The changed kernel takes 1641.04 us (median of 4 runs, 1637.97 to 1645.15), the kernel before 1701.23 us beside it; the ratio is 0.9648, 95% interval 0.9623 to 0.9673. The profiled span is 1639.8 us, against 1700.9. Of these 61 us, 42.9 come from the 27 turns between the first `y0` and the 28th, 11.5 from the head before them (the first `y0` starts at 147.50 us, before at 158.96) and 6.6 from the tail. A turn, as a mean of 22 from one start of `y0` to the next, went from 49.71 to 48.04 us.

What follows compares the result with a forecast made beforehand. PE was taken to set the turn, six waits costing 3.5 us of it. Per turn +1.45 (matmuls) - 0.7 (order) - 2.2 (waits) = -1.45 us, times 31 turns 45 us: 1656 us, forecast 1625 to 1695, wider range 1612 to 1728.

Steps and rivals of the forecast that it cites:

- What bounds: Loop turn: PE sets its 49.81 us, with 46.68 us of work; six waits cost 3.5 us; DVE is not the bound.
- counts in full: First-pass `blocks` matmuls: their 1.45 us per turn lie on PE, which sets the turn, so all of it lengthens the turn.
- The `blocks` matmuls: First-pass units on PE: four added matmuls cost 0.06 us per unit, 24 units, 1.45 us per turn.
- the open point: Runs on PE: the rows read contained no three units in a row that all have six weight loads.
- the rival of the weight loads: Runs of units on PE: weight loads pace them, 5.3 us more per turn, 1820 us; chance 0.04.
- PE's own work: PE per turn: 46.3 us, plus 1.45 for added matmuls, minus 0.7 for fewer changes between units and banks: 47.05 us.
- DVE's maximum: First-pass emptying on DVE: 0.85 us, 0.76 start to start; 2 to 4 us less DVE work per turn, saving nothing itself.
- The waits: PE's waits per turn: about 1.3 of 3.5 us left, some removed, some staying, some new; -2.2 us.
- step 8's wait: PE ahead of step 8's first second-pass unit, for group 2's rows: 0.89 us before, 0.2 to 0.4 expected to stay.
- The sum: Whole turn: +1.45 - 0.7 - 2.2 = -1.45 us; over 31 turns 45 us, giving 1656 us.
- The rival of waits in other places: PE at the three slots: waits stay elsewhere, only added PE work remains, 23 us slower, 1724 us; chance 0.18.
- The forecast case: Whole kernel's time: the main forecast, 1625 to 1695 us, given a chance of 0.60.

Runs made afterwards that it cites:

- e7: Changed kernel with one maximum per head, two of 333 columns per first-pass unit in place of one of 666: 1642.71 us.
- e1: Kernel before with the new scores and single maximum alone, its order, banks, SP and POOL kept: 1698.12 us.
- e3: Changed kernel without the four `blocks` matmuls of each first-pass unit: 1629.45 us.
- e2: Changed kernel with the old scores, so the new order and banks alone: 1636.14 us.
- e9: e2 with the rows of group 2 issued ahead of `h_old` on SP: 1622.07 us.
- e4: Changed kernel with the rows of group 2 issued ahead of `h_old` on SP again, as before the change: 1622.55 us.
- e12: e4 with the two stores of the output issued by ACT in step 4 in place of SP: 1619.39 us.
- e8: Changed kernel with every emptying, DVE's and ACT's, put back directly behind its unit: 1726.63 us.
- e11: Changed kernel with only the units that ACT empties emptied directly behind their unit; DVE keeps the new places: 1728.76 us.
--
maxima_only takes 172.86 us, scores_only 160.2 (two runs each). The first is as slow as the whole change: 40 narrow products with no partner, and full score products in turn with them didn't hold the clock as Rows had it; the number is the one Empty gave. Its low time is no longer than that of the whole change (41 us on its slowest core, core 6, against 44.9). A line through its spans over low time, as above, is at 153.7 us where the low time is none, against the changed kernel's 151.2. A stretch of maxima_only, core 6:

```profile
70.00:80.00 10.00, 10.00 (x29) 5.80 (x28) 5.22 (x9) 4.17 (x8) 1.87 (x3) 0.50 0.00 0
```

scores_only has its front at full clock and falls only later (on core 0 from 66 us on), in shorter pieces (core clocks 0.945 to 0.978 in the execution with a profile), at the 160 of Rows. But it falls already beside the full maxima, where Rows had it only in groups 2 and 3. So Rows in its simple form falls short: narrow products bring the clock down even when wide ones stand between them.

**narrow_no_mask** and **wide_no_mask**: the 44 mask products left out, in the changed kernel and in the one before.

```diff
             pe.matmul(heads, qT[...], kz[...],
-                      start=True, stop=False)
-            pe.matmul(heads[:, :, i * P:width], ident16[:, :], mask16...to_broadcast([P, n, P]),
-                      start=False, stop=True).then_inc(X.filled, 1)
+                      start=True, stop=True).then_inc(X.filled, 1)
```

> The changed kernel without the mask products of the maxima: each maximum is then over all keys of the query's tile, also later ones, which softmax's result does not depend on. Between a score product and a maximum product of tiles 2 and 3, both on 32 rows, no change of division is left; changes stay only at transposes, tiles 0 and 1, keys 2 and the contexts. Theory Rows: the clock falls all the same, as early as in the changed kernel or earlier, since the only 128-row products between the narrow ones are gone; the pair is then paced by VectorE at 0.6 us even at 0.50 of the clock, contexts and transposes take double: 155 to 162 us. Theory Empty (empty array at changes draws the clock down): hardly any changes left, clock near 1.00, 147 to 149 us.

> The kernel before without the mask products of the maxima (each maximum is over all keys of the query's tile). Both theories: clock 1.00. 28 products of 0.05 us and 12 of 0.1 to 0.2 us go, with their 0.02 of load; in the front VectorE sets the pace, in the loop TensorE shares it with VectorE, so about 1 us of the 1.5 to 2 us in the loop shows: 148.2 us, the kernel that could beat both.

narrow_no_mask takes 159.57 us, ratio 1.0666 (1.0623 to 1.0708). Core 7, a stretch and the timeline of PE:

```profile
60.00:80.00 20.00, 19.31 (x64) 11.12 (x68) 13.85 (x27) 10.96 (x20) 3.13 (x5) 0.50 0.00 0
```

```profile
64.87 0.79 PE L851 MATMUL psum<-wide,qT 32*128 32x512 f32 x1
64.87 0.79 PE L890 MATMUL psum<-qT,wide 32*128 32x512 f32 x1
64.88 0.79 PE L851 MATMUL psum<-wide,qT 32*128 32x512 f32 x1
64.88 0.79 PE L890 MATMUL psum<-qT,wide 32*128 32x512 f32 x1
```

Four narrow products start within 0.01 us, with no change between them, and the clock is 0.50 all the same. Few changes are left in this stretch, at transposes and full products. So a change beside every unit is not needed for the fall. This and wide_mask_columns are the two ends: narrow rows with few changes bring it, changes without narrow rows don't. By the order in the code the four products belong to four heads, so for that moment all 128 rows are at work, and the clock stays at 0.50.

## WORK INSTRUCTION
Return every line above in which the string "psum" occurs.

## OUTPUT FOR THIS TASK
64.87 0.79 PE L851 MATMUL psum<-wide,qT 32*128 32x512 f32 x1
64.87 0.79 PE L890 MATMUL psum<-qT,wide 32*128 32x512 f32 x1
64.88 0.79 PE L851 MATMUL psum<-wide,qT 32*128 32x512 f32 x1
64.88 0.79 PE L890 MATMUL psum<-qT,wide 32*128 32x512 f32 x1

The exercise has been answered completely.